EXTRACTED ENTRIES below:
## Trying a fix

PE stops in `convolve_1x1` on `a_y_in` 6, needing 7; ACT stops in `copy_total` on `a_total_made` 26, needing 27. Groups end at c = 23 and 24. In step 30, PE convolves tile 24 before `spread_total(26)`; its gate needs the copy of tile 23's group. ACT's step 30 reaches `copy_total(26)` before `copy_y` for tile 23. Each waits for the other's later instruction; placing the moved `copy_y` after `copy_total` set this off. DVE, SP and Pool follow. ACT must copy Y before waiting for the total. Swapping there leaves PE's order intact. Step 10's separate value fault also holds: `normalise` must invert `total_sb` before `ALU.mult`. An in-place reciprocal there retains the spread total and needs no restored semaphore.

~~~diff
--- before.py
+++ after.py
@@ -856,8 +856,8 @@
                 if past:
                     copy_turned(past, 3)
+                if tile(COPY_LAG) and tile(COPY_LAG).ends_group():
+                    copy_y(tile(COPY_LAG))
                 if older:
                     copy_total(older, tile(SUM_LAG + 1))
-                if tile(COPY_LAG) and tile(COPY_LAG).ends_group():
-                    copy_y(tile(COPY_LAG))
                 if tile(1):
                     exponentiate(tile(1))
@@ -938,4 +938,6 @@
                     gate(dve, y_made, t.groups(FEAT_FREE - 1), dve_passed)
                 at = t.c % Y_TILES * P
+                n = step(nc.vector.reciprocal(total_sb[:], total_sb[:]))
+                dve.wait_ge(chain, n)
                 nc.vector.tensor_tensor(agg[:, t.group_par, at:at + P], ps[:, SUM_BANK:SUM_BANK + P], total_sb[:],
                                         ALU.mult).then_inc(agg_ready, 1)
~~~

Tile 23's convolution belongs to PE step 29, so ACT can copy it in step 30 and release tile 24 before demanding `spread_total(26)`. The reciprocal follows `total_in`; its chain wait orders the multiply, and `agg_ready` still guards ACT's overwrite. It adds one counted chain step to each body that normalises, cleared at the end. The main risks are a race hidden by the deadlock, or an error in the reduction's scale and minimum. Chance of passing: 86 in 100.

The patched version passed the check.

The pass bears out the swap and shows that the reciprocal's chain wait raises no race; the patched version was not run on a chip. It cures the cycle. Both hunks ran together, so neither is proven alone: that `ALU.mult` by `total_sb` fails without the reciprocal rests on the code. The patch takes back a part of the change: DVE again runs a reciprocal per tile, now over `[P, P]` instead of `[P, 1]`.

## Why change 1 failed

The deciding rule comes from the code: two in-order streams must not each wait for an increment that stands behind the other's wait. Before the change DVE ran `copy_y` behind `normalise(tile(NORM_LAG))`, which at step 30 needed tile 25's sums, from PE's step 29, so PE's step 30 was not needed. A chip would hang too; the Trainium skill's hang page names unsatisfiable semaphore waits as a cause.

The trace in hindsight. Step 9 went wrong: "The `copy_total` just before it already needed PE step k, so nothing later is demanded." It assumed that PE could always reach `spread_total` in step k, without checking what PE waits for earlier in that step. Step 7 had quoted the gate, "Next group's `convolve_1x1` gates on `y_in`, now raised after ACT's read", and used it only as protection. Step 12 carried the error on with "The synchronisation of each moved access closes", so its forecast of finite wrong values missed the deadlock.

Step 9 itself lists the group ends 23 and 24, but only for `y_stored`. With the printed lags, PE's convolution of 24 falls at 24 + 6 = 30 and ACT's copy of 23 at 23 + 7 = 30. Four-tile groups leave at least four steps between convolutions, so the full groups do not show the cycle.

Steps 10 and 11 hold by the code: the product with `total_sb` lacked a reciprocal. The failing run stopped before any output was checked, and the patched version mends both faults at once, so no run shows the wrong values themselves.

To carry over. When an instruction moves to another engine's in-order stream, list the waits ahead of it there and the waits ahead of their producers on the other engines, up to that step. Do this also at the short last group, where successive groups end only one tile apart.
End of EXTRACTED ENTRIES.
# [EXERCISE DETAILS]
Every record shown above should be set down again exactly.

# [EXERCISE ANSWER]
## Trying a fix

PE stops in `convolve_1x1` on `a_y_in` 6, needing 7; ACT stops in `copy_total` on `a_total_made` 26, needing 27. Groups end at c = 23 and 24. In step 30, PE convolves tile 24 before `spread_total(26)`; its gate needs the copy of tile 23's group. ACT's step 30 reaches `copy_total(26)` before `copy_y` for tile 23. Each waits for the other's later instruction; placing the moved `copy_y` after `copy_total` set this off. DVE, SP and Pool follow. ACT must copy Y before waiting for the total. Swapping there leaves PE's order intact. Step 10's separate value fault also holds: `normalise` must invert `total_sb` before `ALU.mult`. An in-place reciprocal there retains the spread total and needs no restored semaphore.

~~~diff
--- before.py
+++ after.py
@@ -856,8 +856,8 @@
                 if past:
                     copy_turned(past, 3)
+                if tile(COPY_LAG) and tile(COPY_LAG).ends_group():
+                    copy_y(tile(COPY_LAG))
                 if older:
                     copy_total(older, tile(SUM_LAG + 1))
-                if tile(COPY_LAG) and tile(COPY_LAG).ends_group():
-                    copy_y(tile(COPY_LAG))
                 if tile(1):
                     exponentiate(tile(1))
@@ -938,4 +938,6 @@
                     gate(dve, y_made, t.groups(FEAT_FREE - 1), dve_passed)
                 at = t.c % Y_TILES * P
+                n = step(nc.vector.reciprocal(total_sb[:], total_sb[:]))
+                dve.wait_ge(chain, n)
                 nc.vector.tensor_tensor(agg[:, t.group_par, at:at + P], ps[:, SUM_BANK:SUM_BANK + P], total_sb[:],
                                         ALU.mult).then_inc(agg_ready, 1)
~~~

Tile 23's convolution belongs to PE step 29, so ACT can copy it in step 30 and release tile 24 before demanding `spread_total(26)`. The reciprocal follows `total_in`; its chain wait orders the multiply, and `agg_ready` still guards ACT's overwrite. It adds one counted chain step to each body that normalises, cleared at the end. The main risks are a race hidden by the deadlock, or an error in the reduction's scale and minimum. Chance of passing: 86 in 100.

The patched version passed the check.

The pass bears out the swap and shows that the reciprocal's chain wait raises no race; the patched version was not run on a chip. It cures the cycle. Both hunks ran together, so neither is proven alone: that `ALU.mult` by `total_sb` fails without the reciprocal rests on the code. The patch takes back a part of the change: DVE again runs a reciprocal per tile, now over `[P, P]` instead of `[P, 1]`.

## Why change 1 failed

The deciding rule comes from the code: two in-order streams must not each wait for an increment that stands behind the other's wait. Before the change DVE ran `copy_y` behind `normalise(tile(NORM_LAG))`, which at step 30 needed tile 25's sums, from PE's step 29, so PE's step 30 was not needed. A chip would hang too; the Trainium skill's hang page names unsatisfiable semaphore waits as a cause.

The trace in hindsight. Step 9 went wrong: "The `copy_total` just before it already needed PE step k, so nothing later is demanded." It assumed that PE could always reach `spread_total` in step k, without checking what PE waits for earlier in that step. Step 7 had quoted the gate, "Next group's `convolve_1x1` gates on `y_in`, now raised after ACT's read", and used it only as protection. Step 12 carried the error on with "The synchronisation of each moved access closes", so its forecast of finite wrong values missed the deadlock.

Step 9 itself lists the group ends 23 and 24, but only for `y_stored`. With the printed lags, PE's convolution of 24 falls at 24 + 6 = 30 and ACT's copy of 23 at 23 + 7 = 30. Four-tile groups leave at least four steps between convolutions, so the full groups do not show the cycle.

Steps 10 and 11 hold by the code: the product with `total_sb` lacked a reciprocal. The failing run stopped before any output was checked, and the patched version mends both faults at once, so no run shows the wrong values themselves.

To carry over. When an instruction moves to another engine's in-order stream, list the waits ahead of it there and the waits ahead of their producers on the other engines, up to that step. Do this also at the short last group, where successive groups end only one tile apart.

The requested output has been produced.